An solution similar to that for <l> is one possibility.


5) Liturgical notes

USFM supports a \lit element that specifically marks liturgical notes. 
Adding a "liturgical" value to osisNotes seems the obvious solution.


6) Verse numbers in notes

Similar to the problem of unbalanced quotes, <note> elements may include 
verse numbers (likely in embedded <catchWord> or <rdg> elements).  These 
should not be marked by <verse> since they do not mark actual verses in 
the text.

The best solution we came up with was: <seg type="verseNumber">1</seg>

A very yucky solution, that assumes all verse numbers are rendered as 
superscript, would be: <hi type="super">1</seg>.


7) Identification of deutero-canonical material

USFM provides \dc, \fdc, and \xdc for marking deutero-canonical 
material, notes related to deutero-canonicals, and cross-references to 
deutero-canonical books respectively.

In most of these cases, <seg type="deuterocanonical">...</seg>, would be 
a good solution.  Identifying deutero-canonical books/sections might 
require a new <div> type.

The canonical value would not be sufficient to handle all of these cases 
since, whether it refers to proto-canonical or deutero-canonical 
material, a note is always not canonical.


8) Study notes types

The USFM manual's material on study notes is still under development, 
but, as it stands, currently has an element for study notes, which 
themselves specify a type of study notes.
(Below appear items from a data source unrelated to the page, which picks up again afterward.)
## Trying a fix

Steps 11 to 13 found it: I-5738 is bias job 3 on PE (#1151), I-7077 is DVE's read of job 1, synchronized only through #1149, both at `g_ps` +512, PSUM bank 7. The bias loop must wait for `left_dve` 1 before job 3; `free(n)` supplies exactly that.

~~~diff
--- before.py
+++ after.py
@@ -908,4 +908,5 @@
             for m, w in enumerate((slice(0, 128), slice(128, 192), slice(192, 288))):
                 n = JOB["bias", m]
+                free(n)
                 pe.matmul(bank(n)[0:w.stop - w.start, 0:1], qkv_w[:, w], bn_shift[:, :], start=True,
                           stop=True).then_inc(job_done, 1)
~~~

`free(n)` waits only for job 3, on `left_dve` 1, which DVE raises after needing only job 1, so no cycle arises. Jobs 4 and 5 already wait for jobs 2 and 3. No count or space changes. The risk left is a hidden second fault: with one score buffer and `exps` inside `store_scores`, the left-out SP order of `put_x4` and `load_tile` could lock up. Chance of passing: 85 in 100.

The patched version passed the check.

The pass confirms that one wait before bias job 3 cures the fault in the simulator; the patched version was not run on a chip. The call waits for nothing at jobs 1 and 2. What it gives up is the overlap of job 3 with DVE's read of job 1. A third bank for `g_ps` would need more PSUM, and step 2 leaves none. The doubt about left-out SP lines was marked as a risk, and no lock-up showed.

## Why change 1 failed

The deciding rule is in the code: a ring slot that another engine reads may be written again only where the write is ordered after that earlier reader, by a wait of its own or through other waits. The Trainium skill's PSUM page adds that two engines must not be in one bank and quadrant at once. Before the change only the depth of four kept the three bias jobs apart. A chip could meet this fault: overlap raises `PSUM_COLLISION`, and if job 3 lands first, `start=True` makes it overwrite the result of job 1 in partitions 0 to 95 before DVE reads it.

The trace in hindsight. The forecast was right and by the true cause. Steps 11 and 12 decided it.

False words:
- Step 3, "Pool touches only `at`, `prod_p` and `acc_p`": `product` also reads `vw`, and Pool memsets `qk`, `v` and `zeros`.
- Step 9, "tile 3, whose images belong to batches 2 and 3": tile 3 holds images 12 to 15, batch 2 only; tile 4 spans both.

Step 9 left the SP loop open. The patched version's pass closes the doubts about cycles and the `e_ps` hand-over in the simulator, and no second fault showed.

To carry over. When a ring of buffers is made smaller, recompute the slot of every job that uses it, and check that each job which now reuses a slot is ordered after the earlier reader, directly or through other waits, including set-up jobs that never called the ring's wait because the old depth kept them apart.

The types that it names are: history, glossary, & textual criticism. 
These could be handled either by new note types or note subTypes for the 
study type.


9) Sidebars

USFM provides an element for identifying material that will appear in a 
sidebar.  <div type="sidebar"> would be the obvious solution, but that 
is rather presentation-oriented.  Another solution would be to force 
users to decide what types of material they are presenting in sidebars 
(e.g. background notes) and to indicate that.